14. After years of rumors and whispers, Disney+ officially announced they would be reviving Lizzie McGuire in August 2019, with Duff reprising her iconic role and the show's creator overseeing the streaming series, which would focus on a 30-year-old millennial Lizzie navigating life in New York City.
15. While casting was initially kept under wraps, a photo from the first table read revealed the original McGuire family would be back in action, with Hallie Todd, Robert Carradine and Jake Thomas all returning as Lizzie's parents and troublemaker little brother Matt.
16. But bad news Lizzie and Gordo shippers: They are not dating...at least not when the revival starts as Lizzie is engaged to someone else, though Lamberg was slated to reprise his role. "I feel like them not being together is what was so good...it's that one person that you're like, 'Was he the one? Is it ever going to be?'" Duff told Vulture. "You're always kind of wondering. We wanted it to hurt everyone a little bit, and it'll continue to hurt."
17. Unfortunately, the series never came to fruition, with Duff confirming the sad news in December 2020 after Minsky left over creative differences.
"I know the efforts and conversations have been everywhere trying to make a reboot work but, sadly & despite everyone's best efforts, it isn't going to happen," Duff explained, following her public plea that Disney+ move the show to Hulu. "We can all take a moment to mourn the amazing woman she would have been and the adventures we would have taken with her. I'm very sad, but I promise everyone tried their best and the stars just didn't align. Hey now, this is what 2020's made of."
18. A celeb fan of Lizzie McGuire? Cardi B, who revealed just how much the movie resonated with her during Vogue's Forces of Fashion conference.

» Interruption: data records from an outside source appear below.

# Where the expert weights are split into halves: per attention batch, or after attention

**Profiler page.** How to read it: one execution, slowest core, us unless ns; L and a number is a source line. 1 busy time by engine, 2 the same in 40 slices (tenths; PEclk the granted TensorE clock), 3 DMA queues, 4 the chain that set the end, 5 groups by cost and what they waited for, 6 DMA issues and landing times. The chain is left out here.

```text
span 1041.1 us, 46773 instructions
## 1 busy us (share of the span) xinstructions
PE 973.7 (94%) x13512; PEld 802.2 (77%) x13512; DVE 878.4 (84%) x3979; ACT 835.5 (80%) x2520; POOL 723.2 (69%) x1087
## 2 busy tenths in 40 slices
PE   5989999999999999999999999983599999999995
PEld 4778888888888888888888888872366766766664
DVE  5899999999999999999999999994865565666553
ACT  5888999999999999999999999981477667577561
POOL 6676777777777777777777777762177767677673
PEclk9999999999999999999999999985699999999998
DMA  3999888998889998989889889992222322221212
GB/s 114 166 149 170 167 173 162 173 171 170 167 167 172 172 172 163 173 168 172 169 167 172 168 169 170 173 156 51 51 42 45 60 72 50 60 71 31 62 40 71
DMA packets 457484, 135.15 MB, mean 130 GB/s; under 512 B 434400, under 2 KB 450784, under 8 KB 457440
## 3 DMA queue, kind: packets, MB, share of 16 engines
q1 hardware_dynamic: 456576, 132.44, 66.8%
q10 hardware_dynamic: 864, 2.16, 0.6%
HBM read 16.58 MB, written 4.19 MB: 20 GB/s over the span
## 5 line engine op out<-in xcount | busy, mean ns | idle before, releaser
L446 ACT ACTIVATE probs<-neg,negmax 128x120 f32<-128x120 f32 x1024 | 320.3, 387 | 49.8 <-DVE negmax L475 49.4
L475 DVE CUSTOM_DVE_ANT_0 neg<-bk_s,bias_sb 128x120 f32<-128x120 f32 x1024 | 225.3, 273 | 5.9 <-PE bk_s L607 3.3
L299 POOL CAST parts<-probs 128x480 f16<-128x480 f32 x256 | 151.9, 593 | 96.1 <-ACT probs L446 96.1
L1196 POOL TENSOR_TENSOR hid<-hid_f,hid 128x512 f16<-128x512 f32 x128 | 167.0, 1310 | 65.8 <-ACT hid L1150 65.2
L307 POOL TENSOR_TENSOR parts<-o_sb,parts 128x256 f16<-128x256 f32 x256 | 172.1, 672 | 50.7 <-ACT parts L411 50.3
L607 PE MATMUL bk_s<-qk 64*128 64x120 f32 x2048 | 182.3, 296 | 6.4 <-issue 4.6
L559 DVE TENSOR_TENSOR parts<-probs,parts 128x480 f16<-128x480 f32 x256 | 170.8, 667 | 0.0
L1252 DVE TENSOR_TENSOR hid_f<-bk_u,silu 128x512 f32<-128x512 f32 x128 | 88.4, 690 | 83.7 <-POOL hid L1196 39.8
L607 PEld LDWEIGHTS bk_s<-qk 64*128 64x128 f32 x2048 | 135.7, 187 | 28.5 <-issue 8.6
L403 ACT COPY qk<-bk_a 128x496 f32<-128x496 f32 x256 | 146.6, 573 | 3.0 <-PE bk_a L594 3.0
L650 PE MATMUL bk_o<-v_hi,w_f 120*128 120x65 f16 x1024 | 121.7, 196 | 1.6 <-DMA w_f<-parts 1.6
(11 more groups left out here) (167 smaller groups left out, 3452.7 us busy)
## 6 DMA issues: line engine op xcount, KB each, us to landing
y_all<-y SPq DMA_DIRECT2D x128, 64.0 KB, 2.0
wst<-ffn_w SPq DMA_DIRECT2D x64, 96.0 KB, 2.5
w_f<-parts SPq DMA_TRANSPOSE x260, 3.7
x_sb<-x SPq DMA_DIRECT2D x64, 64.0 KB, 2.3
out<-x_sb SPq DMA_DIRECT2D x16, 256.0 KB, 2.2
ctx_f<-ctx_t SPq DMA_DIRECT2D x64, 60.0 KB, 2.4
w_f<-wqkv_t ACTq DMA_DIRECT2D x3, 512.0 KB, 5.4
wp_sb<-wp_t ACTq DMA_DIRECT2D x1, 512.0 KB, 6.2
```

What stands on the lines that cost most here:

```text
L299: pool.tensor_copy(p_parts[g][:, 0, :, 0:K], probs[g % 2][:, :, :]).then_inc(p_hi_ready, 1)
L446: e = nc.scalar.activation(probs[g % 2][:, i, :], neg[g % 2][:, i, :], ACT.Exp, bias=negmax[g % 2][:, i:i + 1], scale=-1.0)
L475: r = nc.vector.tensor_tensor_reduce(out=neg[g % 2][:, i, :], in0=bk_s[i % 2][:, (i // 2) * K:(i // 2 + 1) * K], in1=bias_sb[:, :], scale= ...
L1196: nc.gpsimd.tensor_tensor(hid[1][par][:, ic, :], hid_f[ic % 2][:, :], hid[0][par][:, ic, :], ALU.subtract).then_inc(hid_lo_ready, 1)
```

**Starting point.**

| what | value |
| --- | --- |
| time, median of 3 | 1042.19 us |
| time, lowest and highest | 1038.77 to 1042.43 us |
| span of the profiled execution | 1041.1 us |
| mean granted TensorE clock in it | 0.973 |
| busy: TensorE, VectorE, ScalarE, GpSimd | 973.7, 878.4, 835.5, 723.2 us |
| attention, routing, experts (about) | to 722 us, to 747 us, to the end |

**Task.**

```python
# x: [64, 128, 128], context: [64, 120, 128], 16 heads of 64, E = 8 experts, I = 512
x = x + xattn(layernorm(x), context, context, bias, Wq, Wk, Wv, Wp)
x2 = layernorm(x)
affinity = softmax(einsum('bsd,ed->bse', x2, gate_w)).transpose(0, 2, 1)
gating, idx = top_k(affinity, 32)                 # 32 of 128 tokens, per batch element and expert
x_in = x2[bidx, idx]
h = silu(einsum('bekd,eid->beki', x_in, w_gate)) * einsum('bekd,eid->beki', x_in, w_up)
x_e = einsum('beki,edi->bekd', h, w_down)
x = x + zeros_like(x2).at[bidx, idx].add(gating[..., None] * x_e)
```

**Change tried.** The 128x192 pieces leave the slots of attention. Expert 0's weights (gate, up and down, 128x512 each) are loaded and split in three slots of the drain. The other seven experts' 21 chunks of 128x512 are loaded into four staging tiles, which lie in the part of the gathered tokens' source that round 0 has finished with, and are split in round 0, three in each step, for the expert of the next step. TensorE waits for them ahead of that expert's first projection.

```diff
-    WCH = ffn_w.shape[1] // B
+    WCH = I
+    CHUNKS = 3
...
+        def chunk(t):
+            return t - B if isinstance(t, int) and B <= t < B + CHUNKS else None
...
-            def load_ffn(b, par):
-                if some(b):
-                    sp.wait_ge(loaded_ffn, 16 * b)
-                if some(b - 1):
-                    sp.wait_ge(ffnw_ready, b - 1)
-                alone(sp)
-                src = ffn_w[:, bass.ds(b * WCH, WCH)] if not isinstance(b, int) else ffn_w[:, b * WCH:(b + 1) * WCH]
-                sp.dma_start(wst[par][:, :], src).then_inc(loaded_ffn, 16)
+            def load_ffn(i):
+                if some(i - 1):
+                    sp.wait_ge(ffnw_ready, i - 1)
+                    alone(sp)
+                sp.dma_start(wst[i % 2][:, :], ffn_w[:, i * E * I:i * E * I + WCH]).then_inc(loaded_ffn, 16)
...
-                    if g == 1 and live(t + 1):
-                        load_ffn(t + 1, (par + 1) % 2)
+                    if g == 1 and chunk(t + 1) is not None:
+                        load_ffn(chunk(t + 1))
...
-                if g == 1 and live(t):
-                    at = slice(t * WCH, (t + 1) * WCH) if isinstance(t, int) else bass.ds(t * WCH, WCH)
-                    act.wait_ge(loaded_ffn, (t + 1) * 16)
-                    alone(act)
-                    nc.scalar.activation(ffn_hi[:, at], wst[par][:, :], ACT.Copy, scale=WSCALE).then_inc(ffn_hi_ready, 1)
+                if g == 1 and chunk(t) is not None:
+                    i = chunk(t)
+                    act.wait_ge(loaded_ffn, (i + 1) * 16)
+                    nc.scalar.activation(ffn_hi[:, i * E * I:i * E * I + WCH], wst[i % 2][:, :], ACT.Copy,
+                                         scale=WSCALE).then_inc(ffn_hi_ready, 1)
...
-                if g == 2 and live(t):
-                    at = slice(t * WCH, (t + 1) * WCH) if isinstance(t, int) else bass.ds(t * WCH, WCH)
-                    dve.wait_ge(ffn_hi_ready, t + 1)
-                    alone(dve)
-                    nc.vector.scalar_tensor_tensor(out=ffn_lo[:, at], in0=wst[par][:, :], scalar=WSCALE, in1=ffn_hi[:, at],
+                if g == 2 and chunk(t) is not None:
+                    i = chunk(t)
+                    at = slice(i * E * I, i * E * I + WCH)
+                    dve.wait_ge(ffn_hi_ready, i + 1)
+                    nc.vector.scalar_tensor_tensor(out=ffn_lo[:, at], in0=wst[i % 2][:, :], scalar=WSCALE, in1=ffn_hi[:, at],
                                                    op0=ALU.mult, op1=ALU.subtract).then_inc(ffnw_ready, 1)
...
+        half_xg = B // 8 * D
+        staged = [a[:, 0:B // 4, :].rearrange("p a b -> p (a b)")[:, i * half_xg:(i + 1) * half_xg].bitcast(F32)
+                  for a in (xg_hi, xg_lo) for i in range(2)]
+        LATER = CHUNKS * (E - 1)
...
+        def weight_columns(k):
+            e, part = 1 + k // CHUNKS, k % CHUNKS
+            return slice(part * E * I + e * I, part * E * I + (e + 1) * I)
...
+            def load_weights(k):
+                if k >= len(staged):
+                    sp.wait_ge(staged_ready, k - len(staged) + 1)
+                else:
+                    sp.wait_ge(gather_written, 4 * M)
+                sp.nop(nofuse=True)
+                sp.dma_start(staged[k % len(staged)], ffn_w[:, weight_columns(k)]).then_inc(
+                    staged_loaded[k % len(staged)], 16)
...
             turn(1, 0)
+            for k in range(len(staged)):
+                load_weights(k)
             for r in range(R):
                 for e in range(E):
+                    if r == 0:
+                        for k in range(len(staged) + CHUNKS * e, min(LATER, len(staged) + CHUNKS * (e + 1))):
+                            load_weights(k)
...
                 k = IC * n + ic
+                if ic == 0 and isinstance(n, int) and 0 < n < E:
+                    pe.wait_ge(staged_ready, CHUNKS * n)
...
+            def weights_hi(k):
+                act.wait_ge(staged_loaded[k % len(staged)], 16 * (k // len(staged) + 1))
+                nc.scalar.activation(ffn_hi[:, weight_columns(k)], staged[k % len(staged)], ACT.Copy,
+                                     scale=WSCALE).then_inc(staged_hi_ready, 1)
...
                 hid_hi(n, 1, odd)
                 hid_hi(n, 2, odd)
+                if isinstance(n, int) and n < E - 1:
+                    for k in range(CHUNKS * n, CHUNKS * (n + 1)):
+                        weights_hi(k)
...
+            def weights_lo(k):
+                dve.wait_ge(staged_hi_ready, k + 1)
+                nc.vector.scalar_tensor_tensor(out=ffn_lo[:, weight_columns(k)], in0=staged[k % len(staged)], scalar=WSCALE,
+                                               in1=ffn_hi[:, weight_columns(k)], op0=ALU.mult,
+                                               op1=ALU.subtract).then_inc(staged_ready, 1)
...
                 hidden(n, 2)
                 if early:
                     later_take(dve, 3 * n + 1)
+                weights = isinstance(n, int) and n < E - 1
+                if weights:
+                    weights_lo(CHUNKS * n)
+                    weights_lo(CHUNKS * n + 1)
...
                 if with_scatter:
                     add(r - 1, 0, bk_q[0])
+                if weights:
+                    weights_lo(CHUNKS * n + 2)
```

"Has anyone seen that Hilary Duff movie [The Lizzie McGuire Movie]? There's a song in it that anytime I go to an event that I've always wanted to go to I always play it in my head," she said, talking about being invited to Paris Fashion Week. "It goes, 'Hey now, hey now, this is what dreams are made of.' That's how I feel every single time that I get invited to these fashion events."
19. Speaking of the film, The Lizzie McGuire Movie became a surprise hit when it was released in May 2003, debuting at No. 2 at the box office behind X2: X-Men United and going on to gross over $50 million.
20. Many fans were upset that Miranda was not in the movie and was M.I.A. in some of the last episodes of the show, with her family going on an extended vacation. But that was actually because Lalaine wanted to focus on her music career.
21. After becoming a teen idol thanks to her time as Lizzie, many fans were surprised when Duff chose to take a break from acting, a decision she opened up about in a 2015 interview with PrideSource.
"Everyone thought I was just absolutely nuts because I was really successful and making a lot of money. And it was scary, because there was no guarantee that my career was still gonna be there," she said. "I really needed it personally. I grew up in the spotlight and on tour and with everyone just knowing me and knowing me a certain way. At some point I was like, 'I don't even know if I'm that person anymore, and I don't even have the time to figure that out.'"
She admitted that she found being known as Lizzie "torturous" at times, explaining, "I loved it during the filming. I just didn't know what a success the show was gonna be, and after that...I was still Lizzie McGuire to people and that was super annoying. Now it's not. I don't care now."
The Lizzie McGuire Movie is available to watch on Disney+.